AI Refinement Workflow

Select → refine → transform

AI interfaces make generation easy, but refinement remains difficult.

Alongside two other designers, I explored how designers and writers refine AI‑generated work. As part of Carnegie Mellon University’s UI for AI initiative, we designed interaction patterns that give people more control over refining AI-generated ideas instead of repeatedly starting over.

Project status: Validated
Problem

AI interfaces prioritize regeneration over controlled refinement.

Strategy

Reframed refinement from a regeneration problem into a control problem.

Solution

Designed interaction patterns for targeted edits and version comparison.

Impact
  • 100% task success in Maze usability testing
Role
Lead Designer
Timeline
6 months · Aug 2025-Jan 2026
Team
3 designers on refinement use case
Tools
Figma · Maze · Usability testing · Medium

Problem

Users shouldn’t have to choose between restarting and manual editing.

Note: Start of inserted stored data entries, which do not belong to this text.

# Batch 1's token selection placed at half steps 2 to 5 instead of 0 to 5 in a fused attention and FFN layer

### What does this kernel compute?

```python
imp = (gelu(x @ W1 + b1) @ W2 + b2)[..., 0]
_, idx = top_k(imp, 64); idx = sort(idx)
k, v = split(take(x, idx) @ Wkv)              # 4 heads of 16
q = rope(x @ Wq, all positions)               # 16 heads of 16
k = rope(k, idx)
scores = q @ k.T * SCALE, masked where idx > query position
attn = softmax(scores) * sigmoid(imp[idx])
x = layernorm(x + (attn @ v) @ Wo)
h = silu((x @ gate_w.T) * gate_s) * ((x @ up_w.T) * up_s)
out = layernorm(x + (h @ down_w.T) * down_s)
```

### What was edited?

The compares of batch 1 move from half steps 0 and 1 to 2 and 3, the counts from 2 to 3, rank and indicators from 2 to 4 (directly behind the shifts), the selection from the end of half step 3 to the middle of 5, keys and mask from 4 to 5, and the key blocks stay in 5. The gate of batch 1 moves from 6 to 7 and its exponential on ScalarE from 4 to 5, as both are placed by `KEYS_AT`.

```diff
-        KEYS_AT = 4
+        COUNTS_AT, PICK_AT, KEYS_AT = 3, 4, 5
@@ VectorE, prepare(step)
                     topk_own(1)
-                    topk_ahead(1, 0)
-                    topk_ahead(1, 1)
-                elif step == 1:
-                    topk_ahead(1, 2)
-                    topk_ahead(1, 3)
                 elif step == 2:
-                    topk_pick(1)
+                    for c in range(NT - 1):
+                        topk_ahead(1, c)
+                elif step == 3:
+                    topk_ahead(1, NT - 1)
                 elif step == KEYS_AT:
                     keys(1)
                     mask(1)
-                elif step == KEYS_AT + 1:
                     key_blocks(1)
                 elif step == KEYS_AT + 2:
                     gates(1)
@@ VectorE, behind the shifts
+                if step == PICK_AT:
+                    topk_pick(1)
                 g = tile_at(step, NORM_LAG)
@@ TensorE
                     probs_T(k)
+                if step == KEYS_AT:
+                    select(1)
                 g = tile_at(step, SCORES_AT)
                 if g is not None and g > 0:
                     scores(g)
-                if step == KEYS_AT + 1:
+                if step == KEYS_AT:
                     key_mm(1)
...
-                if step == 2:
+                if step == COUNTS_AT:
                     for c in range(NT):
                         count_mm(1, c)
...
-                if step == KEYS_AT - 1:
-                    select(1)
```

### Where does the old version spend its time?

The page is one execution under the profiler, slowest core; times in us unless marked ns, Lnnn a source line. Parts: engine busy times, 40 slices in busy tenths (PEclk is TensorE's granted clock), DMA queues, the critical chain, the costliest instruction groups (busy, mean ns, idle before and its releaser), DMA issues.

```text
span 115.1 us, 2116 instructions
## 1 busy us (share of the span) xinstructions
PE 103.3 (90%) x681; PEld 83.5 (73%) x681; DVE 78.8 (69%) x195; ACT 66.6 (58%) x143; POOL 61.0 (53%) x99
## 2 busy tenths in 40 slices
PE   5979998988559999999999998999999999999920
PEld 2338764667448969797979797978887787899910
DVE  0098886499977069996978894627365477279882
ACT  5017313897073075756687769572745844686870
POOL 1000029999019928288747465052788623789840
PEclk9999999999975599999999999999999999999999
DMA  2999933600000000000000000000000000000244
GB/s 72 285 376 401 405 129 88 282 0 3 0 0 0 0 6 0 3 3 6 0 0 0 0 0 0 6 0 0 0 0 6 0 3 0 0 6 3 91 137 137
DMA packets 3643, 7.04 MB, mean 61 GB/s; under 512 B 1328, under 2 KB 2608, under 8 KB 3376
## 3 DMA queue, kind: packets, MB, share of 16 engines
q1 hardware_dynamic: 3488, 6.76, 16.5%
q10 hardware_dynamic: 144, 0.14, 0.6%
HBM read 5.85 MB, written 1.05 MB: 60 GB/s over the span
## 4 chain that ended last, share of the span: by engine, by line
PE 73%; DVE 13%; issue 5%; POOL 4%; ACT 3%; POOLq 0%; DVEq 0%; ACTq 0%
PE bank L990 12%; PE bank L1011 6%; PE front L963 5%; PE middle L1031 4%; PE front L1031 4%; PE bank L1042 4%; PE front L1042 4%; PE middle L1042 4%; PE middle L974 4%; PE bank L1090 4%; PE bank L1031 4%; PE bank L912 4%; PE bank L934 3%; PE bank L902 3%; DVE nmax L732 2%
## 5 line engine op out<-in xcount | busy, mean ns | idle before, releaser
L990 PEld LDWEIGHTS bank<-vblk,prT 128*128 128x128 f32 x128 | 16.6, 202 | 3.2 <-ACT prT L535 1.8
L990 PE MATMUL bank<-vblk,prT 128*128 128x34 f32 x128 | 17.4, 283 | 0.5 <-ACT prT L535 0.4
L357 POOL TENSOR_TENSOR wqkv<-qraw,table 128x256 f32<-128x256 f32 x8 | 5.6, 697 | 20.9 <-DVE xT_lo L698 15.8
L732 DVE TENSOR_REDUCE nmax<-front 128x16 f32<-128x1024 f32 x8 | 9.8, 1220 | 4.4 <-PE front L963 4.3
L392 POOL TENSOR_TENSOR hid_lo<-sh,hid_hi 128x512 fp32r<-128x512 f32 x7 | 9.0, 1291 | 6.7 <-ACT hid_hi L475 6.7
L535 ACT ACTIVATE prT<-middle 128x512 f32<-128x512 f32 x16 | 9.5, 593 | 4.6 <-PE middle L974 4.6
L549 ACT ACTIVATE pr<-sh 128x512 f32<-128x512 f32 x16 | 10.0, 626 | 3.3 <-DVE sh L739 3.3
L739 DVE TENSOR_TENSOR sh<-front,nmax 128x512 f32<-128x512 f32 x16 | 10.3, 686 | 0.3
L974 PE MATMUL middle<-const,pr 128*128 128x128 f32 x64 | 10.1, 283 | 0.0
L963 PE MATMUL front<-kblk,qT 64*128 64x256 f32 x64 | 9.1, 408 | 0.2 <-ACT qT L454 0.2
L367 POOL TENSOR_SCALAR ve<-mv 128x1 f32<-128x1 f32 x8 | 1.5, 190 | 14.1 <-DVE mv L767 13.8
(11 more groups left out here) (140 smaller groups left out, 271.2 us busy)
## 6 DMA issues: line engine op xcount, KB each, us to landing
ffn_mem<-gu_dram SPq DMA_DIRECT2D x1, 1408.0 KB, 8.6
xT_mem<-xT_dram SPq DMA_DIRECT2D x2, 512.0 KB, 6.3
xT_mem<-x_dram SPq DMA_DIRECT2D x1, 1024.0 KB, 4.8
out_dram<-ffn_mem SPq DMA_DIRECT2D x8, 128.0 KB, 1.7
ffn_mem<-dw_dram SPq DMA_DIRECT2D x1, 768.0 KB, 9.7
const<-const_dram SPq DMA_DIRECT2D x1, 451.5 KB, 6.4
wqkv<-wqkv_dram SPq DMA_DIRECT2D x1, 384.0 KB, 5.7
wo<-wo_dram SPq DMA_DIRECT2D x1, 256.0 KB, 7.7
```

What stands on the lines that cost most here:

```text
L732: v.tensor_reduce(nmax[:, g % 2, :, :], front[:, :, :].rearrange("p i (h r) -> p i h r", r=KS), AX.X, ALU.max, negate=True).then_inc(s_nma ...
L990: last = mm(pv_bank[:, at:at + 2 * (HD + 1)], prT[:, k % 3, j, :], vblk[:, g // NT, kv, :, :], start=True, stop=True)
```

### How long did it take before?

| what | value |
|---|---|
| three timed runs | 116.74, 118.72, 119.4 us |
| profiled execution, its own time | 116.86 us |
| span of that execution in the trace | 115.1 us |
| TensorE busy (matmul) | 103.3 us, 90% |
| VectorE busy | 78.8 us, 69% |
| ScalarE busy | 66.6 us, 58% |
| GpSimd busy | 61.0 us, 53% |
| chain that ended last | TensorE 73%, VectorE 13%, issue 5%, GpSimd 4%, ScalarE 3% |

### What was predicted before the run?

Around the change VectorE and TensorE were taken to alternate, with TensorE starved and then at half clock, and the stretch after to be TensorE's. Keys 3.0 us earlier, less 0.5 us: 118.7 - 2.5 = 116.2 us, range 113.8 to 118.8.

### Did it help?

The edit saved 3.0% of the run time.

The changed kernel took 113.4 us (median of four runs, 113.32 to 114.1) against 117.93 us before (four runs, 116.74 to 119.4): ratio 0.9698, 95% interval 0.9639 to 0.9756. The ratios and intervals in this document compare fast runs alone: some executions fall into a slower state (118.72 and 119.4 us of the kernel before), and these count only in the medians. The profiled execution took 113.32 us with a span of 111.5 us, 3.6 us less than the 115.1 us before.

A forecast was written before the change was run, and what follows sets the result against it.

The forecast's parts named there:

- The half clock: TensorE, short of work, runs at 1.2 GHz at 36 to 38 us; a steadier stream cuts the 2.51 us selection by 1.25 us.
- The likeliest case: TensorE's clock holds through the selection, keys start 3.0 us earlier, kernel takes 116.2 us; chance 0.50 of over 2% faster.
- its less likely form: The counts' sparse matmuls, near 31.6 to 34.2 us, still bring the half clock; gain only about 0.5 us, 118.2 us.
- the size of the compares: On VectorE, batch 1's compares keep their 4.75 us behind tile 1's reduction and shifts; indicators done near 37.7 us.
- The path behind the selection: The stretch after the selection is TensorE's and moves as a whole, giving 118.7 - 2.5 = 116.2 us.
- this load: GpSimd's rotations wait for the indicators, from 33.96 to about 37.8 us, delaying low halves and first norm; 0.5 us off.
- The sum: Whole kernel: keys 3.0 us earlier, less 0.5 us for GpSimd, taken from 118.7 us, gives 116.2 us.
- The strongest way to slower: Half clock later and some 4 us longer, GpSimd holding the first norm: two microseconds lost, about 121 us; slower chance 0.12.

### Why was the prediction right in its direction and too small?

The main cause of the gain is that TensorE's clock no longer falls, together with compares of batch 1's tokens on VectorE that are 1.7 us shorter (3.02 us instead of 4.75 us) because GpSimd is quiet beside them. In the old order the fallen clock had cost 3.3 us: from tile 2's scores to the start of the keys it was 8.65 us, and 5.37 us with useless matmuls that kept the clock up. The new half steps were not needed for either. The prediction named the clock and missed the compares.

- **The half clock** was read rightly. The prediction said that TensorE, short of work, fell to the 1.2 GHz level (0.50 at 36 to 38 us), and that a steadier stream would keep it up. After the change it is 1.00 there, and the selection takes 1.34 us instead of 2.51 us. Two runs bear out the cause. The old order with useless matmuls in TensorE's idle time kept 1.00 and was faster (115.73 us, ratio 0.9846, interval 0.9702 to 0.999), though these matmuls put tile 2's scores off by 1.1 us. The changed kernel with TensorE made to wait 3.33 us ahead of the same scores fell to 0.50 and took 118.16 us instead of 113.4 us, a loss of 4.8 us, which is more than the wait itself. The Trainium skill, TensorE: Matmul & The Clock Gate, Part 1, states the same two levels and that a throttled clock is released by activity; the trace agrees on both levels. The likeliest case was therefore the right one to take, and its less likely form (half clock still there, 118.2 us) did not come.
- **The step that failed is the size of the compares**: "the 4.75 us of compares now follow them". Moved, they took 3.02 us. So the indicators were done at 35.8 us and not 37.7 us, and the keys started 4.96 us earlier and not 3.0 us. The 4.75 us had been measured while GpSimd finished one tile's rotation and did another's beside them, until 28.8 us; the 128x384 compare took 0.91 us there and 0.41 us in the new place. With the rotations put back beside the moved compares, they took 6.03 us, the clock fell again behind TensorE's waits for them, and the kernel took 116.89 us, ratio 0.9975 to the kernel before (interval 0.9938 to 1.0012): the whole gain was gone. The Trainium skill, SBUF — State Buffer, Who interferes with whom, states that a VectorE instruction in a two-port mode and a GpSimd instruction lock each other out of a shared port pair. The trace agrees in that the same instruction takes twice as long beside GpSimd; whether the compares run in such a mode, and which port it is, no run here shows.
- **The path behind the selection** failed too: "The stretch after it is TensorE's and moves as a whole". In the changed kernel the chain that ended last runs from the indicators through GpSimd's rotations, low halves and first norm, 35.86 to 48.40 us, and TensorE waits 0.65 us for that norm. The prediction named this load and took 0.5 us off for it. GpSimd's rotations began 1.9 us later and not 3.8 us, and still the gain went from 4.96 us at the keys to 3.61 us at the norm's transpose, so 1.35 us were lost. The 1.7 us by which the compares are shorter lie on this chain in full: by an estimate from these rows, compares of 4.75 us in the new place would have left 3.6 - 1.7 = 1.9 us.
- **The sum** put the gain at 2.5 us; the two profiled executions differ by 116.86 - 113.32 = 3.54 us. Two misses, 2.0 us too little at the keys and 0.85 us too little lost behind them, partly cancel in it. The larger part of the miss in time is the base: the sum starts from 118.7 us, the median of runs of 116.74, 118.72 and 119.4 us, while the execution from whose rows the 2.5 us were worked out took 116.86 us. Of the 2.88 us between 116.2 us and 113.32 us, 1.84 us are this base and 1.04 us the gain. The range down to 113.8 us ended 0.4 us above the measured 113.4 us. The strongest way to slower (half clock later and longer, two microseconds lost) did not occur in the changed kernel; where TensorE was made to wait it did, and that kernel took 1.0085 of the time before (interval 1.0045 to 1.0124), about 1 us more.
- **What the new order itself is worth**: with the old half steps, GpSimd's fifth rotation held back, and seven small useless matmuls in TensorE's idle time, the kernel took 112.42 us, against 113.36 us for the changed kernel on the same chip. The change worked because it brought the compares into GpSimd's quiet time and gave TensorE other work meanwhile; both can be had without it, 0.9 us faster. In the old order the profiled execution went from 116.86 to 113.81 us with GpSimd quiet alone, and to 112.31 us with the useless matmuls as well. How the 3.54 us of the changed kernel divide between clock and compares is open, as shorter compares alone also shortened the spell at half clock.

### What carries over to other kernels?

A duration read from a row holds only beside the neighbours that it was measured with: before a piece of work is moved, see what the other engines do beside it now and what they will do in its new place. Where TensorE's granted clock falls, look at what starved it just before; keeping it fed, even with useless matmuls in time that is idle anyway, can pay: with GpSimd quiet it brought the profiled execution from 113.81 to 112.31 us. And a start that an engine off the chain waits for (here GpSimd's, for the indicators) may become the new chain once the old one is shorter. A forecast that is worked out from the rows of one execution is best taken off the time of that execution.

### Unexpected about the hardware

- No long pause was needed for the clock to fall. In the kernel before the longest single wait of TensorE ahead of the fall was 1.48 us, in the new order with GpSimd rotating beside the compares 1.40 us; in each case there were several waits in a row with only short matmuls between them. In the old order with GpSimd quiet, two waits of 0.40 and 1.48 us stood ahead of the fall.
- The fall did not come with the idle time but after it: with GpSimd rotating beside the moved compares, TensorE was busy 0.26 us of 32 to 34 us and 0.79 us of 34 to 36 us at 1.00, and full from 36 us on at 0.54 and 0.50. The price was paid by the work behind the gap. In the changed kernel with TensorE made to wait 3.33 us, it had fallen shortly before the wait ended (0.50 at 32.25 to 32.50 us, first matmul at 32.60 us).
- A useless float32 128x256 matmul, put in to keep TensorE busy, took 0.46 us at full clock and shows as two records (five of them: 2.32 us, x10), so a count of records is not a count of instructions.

AI tools generate quickly, but refinement often breaks down after the first draft. Users are left choosing between regenerating everything or editing manually.

AI generates a first draft

Needs refinement

Regenerate everything

↻ Generate again

Entire response changes

Manual editing

SelectEditRepeat

Slow and repetitive

Therefore
Design Opportunity

How might we support refinement across multiple levels while preserving structure and user intent?

Research

Research showed users needed refinement they could see and control.

I analyzed existing AI tools and refinement workflows to understand how users maintain control while iterating on generated content. Existing systems tended to prioritize either broad exploration or precise edits.

Existing tools
Design principles

Across our review of existing AI tools and user testing, three patterns consistently emerged. These findings became the principles that guided our interaction design.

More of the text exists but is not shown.